Source records
┄┄┄┄┄┄┄┄┄┄

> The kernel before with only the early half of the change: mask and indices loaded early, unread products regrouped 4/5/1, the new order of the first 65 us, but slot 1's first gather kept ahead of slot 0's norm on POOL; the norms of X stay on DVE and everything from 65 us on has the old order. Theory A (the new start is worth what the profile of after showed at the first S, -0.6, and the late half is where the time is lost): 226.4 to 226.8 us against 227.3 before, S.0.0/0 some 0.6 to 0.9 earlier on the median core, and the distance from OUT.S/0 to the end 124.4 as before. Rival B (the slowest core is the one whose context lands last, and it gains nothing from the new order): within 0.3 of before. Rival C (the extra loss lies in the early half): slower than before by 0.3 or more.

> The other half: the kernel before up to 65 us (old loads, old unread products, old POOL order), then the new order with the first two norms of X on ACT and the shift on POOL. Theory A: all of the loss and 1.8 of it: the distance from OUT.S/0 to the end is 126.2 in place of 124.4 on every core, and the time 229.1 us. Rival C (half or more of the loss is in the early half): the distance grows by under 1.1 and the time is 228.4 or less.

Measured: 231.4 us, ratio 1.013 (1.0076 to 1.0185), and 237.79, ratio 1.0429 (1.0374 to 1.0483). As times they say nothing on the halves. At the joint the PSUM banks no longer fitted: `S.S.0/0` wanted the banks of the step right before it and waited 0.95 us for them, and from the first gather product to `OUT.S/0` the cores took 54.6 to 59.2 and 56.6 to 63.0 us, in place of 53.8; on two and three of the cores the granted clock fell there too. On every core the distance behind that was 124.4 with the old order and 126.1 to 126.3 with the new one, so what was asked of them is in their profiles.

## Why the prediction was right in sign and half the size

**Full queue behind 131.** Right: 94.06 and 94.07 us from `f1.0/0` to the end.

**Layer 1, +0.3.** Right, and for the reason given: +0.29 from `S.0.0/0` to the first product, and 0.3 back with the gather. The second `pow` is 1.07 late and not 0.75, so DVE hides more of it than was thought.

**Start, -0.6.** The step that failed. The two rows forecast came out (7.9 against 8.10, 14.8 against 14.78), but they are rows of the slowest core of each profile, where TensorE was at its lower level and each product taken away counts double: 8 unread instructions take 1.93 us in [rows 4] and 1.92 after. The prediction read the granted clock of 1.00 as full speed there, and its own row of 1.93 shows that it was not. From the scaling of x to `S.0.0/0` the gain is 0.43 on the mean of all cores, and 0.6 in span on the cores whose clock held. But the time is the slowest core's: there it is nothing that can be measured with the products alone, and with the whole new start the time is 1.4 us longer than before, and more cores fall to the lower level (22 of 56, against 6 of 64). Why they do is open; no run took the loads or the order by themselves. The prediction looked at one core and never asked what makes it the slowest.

┄┄┄┄┄┄┄┄┄┄

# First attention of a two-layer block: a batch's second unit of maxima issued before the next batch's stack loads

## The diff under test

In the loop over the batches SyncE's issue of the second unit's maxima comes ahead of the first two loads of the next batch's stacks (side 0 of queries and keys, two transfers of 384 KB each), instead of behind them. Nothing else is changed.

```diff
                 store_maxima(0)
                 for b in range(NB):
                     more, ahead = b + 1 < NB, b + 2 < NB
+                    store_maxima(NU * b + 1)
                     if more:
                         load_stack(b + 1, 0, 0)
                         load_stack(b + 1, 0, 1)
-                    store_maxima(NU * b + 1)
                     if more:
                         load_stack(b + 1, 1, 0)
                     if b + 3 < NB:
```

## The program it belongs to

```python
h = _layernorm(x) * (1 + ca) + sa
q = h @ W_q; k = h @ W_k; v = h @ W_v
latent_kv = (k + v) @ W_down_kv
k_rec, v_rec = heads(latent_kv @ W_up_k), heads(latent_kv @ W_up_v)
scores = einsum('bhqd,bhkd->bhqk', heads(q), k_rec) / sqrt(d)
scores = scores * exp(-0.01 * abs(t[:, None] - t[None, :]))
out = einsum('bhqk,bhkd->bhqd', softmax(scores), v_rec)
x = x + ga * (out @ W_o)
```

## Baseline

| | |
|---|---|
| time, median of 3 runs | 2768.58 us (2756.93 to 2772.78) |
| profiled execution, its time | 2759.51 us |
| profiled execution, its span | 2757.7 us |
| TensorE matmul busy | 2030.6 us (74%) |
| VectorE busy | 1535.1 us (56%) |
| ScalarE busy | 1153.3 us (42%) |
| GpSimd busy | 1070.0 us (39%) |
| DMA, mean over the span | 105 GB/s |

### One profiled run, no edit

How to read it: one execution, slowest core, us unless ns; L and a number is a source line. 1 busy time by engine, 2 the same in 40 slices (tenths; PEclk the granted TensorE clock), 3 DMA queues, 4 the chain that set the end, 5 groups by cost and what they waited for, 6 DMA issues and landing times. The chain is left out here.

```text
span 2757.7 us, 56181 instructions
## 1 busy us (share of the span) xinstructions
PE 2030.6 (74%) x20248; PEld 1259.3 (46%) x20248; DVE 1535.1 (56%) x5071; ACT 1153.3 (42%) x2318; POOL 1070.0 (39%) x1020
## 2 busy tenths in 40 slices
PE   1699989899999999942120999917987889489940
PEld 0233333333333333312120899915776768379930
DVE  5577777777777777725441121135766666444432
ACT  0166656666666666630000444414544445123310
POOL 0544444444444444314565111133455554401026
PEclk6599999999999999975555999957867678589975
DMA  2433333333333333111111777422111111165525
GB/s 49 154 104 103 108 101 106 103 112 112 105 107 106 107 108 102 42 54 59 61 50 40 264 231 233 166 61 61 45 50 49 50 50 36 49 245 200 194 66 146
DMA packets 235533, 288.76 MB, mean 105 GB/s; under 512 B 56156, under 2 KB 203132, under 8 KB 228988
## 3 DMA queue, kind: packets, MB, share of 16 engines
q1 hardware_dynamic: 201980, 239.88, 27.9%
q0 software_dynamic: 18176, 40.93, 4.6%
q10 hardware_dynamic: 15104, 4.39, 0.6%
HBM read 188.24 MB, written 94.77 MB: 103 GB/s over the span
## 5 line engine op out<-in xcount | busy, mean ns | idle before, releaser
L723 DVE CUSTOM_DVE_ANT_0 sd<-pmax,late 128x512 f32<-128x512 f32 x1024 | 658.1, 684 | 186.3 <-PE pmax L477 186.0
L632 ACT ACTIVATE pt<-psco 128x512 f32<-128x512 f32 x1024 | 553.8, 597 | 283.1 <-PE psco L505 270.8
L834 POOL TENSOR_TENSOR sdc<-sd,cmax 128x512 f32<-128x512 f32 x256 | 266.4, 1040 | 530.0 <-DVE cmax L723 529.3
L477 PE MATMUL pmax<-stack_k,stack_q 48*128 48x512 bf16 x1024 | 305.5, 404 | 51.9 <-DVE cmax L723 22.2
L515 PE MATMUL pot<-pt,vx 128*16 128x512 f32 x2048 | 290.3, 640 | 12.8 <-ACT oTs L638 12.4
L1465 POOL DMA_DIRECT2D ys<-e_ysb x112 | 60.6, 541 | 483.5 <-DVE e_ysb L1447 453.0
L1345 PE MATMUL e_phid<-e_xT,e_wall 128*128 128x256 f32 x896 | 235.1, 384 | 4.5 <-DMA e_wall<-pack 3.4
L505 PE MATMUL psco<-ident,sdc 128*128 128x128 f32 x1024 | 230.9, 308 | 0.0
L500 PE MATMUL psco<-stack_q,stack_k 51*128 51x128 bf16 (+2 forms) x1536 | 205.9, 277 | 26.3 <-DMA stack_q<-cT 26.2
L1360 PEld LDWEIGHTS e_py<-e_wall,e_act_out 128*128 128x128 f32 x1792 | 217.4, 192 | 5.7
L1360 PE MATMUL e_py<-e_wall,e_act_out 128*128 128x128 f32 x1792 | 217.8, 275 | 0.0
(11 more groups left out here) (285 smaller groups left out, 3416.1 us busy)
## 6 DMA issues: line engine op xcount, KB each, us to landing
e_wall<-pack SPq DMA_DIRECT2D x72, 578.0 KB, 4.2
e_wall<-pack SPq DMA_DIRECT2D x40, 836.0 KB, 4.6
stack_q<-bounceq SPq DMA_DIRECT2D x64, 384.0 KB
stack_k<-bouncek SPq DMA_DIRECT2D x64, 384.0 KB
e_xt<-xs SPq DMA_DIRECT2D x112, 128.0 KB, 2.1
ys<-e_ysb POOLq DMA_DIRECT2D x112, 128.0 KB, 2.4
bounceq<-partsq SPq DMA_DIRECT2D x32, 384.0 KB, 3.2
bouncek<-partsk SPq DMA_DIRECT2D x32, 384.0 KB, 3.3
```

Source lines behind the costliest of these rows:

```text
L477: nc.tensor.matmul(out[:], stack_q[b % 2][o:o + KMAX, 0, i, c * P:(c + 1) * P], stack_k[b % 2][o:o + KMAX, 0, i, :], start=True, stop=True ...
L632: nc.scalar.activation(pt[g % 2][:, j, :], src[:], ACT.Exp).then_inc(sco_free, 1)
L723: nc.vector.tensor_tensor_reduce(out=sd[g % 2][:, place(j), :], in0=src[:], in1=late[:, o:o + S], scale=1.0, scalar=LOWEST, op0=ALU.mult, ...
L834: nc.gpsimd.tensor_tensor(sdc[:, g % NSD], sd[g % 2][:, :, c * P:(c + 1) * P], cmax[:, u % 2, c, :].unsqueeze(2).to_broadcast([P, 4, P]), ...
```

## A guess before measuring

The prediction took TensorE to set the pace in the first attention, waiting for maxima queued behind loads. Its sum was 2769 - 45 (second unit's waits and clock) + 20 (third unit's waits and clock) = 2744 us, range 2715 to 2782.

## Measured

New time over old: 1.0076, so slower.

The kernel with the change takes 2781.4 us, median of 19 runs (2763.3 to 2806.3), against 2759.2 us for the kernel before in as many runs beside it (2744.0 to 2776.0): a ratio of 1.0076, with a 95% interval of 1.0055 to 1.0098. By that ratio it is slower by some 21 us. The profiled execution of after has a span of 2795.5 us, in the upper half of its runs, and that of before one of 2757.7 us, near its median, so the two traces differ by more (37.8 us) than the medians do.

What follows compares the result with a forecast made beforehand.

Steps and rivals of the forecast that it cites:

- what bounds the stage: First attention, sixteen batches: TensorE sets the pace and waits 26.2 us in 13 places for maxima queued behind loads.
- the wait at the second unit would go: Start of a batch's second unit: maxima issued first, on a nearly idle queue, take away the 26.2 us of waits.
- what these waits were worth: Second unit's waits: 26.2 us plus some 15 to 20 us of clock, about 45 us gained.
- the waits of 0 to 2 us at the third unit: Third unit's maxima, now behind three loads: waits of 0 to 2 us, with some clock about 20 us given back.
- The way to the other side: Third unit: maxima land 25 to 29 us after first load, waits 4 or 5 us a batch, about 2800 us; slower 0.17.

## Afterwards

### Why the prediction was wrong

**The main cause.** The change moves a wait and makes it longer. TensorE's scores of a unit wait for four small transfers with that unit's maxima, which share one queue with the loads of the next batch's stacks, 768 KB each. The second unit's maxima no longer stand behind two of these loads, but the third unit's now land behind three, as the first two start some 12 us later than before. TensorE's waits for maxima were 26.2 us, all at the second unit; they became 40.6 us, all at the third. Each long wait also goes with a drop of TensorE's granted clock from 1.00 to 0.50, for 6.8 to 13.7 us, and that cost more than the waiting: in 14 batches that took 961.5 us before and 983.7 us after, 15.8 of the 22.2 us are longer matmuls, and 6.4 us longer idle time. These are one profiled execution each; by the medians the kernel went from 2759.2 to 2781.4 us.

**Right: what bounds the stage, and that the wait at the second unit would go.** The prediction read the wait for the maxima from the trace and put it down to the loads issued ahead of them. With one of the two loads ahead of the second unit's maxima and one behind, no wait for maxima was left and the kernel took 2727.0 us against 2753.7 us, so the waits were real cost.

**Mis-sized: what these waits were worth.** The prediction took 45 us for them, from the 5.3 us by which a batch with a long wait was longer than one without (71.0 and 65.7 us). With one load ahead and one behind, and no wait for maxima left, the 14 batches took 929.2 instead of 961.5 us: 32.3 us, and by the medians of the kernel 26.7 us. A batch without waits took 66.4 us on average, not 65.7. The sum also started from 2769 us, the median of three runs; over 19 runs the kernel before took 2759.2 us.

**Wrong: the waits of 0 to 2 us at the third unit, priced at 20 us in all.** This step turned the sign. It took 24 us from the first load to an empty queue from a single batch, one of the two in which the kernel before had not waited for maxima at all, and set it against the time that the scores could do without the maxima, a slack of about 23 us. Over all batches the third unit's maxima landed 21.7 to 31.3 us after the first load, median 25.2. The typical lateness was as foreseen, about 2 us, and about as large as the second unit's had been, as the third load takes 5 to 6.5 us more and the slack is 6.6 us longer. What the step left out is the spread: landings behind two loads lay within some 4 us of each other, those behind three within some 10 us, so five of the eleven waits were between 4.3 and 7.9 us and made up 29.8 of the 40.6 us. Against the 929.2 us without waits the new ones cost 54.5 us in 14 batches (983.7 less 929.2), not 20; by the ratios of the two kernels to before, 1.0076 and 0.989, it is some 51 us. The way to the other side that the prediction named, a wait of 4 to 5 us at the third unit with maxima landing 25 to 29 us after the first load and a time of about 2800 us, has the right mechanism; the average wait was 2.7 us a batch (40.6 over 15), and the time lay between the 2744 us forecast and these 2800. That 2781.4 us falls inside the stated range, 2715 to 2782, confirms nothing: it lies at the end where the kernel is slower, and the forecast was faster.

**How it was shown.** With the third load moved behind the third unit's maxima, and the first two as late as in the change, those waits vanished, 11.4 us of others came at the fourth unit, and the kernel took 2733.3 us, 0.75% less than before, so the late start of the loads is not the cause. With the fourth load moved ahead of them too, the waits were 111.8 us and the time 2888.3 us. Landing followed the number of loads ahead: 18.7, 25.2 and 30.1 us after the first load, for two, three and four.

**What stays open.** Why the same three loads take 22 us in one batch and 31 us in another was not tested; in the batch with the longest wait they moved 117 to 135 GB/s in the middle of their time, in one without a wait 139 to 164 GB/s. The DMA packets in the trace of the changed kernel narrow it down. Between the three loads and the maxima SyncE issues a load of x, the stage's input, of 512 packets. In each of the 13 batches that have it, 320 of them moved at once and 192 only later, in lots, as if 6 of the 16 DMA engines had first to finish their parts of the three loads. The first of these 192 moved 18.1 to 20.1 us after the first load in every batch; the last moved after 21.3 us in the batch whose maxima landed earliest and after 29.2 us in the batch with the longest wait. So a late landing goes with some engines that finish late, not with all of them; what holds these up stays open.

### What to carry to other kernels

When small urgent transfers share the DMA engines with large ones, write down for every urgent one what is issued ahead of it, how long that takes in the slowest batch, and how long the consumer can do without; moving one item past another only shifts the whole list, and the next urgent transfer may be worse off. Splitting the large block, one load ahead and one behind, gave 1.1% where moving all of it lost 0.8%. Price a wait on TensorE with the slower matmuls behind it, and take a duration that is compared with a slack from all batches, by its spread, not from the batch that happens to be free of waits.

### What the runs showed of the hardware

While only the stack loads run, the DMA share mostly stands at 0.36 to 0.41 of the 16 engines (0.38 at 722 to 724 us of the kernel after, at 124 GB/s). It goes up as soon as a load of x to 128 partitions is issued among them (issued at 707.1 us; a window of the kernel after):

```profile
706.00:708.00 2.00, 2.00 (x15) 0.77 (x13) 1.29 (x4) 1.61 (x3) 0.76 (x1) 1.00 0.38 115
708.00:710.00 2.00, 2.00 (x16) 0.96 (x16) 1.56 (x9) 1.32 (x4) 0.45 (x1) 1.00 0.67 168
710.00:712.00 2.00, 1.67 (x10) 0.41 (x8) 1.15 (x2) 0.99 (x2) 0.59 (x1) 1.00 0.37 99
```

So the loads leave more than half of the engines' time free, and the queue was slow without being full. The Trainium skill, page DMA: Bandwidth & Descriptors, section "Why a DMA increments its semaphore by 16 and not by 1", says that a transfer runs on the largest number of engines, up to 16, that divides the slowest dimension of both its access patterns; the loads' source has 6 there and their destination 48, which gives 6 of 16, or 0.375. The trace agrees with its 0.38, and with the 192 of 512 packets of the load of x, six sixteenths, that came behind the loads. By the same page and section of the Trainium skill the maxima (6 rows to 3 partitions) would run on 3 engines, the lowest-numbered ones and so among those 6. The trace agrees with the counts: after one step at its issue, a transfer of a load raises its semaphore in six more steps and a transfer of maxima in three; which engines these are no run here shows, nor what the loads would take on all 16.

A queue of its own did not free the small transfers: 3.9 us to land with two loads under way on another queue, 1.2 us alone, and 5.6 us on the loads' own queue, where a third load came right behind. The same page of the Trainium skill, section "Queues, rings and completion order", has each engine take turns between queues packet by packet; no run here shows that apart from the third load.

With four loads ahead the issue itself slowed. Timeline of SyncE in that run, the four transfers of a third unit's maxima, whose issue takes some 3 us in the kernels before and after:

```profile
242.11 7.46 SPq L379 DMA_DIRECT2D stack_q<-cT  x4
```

┄┄┄┄┄┄┄┄┄┄

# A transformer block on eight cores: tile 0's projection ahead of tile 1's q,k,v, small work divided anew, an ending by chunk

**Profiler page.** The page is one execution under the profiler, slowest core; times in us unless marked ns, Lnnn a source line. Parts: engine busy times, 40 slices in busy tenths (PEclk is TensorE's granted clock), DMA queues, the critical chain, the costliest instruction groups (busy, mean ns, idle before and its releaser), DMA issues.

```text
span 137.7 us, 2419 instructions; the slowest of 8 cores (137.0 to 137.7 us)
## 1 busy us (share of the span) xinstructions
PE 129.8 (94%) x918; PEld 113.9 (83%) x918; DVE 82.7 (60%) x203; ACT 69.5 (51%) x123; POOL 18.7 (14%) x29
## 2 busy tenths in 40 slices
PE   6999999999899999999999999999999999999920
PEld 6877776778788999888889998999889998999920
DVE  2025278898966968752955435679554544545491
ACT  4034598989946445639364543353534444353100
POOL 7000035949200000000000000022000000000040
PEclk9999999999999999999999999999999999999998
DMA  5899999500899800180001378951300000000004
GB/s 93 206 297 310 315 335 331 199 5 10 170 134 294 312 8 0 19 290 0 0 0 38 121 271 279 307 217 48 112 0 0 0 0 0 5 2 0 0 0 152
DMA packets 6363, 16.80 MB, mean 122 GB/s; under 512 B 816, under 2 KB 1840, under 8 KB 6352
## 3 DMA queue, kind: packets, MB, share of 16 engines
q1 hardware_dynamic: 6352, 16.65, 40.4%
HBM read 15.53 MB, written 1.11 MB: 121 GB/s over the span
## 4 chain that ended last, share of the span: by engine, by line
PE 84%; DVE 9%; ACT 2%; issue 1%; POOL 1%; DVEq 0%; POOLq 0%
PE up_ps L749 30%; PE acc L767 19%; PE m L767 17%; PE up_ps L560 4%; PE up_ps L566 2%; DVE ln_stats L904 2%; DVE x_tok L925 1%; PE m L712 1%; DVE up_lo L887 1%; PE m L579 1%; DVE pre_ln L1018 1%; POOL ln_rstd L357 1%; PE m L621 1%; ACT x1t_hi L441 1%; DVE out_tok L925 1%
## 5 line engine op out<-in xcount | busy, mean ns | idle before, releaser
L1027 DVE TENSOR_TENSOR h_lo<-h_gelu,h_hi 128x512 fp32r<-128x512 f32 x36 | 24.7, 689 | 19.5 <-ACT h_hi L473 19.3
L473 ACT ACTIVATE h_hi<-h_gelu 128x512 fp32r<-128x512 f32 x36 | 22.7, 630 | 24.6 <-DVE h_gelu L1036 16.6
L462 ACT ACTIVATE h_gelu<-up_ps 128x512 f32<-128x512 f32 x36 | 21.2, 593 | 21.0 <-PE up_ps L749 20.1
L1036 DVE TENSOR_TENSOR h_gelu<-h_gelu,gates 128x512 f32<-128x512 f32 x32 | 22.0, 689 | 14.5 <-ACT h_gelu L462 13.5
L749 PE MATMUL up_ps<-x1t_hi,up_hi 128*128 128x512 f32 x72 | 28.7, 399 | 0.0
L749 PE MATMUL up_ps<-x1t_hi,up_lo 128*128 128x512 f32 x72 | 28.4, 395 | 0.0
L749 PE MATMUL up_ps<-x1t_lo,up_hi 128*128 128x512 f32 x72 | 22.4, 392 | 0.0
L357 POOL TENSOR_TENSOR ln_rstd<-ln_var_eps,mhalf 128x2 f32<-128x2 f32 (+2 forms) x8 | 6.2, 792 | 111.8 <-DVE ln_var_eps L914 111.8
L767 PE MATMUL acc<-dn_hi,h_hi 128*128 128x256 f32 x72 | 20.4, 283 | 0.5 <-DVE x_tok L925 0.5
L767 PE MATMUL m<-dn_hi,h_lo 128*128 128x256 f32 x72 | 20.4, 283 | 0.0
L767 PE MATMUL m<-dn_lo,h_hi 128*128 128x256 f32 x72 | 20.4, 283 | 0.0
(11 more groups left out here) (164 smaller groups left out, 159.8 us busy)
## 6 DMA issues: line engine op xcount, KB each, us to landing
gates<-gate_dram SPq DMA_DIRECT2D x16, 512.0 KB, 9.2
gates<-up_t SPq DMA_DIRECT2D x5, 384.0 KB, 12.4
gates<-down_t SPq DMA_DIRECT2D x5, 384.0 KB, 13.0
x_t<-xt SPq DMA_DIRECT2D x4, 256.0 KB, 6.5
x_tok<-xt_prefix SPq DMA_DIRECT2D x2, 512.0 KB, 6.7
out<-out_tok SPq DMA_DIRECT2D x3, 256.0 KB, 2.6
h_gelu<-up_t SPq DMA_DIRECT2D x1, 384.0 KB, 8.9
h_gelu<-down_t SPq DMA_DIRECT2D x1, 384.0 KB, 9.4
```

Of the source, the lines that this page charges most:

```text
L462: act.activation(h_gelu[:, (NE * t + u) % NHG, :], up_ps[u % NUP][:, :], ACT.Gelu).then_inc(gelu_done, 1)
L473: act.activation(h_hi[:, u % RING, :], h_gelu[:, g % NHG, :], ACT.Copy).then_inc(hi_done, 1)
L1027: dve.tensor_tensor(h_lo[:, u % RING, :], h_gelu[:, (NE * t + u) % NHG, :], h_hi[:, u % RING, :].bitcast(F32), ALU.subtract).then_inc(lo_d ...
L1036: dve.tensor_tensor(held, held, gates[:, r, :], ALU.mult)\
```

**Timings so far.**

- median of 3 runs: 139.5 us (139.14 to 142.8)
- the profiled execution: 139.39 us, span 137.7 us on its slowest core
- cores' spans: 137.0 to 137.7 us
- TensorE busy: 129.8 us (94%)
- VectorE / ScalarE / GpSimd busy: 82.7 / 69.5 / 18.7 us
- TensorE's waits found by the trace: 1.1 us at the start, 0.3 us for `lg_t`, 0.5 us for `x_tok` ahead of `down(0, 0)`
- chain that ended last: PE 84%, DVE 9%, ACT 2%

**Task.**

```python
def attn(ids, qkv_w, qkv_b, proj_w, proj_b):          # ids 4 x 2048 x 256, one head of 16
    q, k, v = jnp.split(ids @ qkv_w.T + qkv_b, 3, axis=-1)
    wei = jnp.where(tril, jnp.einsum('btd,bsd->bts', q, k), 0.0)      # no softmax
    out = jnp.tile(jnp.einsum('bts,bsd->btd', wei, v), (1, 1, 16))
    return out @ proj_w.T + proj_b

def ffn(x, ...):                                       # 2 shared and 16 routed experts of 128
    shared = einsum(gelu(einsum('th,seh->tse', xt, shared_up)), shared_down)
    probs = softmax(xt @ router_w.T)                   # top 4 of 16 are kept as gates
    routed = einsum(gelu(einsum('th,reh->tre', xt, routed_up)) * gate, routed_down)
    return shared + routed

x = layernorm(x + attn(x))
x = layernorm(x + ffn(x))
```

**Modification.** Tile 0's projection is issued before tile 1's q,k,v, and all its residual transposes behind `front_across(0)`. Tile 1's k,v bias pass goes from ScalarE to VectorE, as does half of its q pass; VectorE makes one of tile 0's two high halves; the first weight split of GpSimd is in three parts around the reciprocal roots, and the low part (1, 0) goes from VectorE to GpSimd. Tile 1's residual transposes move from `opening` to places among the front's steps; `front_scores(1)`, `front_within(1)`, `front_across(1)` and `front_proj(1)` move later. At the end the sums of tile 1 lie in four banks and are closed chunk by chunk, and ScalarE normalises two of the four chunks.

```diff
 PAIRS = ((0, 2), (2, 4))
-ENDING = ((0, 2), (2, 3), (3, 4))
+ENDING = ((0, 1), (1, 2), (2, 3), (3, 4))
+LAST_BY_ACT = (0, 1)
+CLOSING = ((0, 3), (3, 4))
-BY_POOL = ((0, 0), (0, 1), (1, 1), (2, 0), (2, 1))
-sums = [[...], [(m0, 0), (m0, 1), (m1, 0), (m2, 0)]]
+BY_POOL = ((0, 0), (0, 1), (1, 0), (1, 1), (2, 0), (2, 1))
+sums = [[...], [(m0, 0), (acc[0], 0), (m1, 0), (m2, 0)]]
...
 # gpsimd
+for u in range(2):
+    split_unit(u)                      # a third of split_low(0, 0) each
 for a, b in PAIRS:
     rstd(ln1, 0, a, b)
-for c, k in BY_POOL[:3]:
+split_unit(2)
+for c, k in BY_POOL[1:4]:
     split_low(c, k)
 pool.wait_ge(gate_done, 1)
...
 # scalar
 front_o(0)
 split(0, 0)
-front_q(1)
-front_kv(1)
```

┄┄┄┄┄┄┄┄┄┄

HOW TO COMPLETE THIS TASK: Work out how many lines of the preceding data contain the word "written". Reply with that number only.

TASK OUTPUT: 2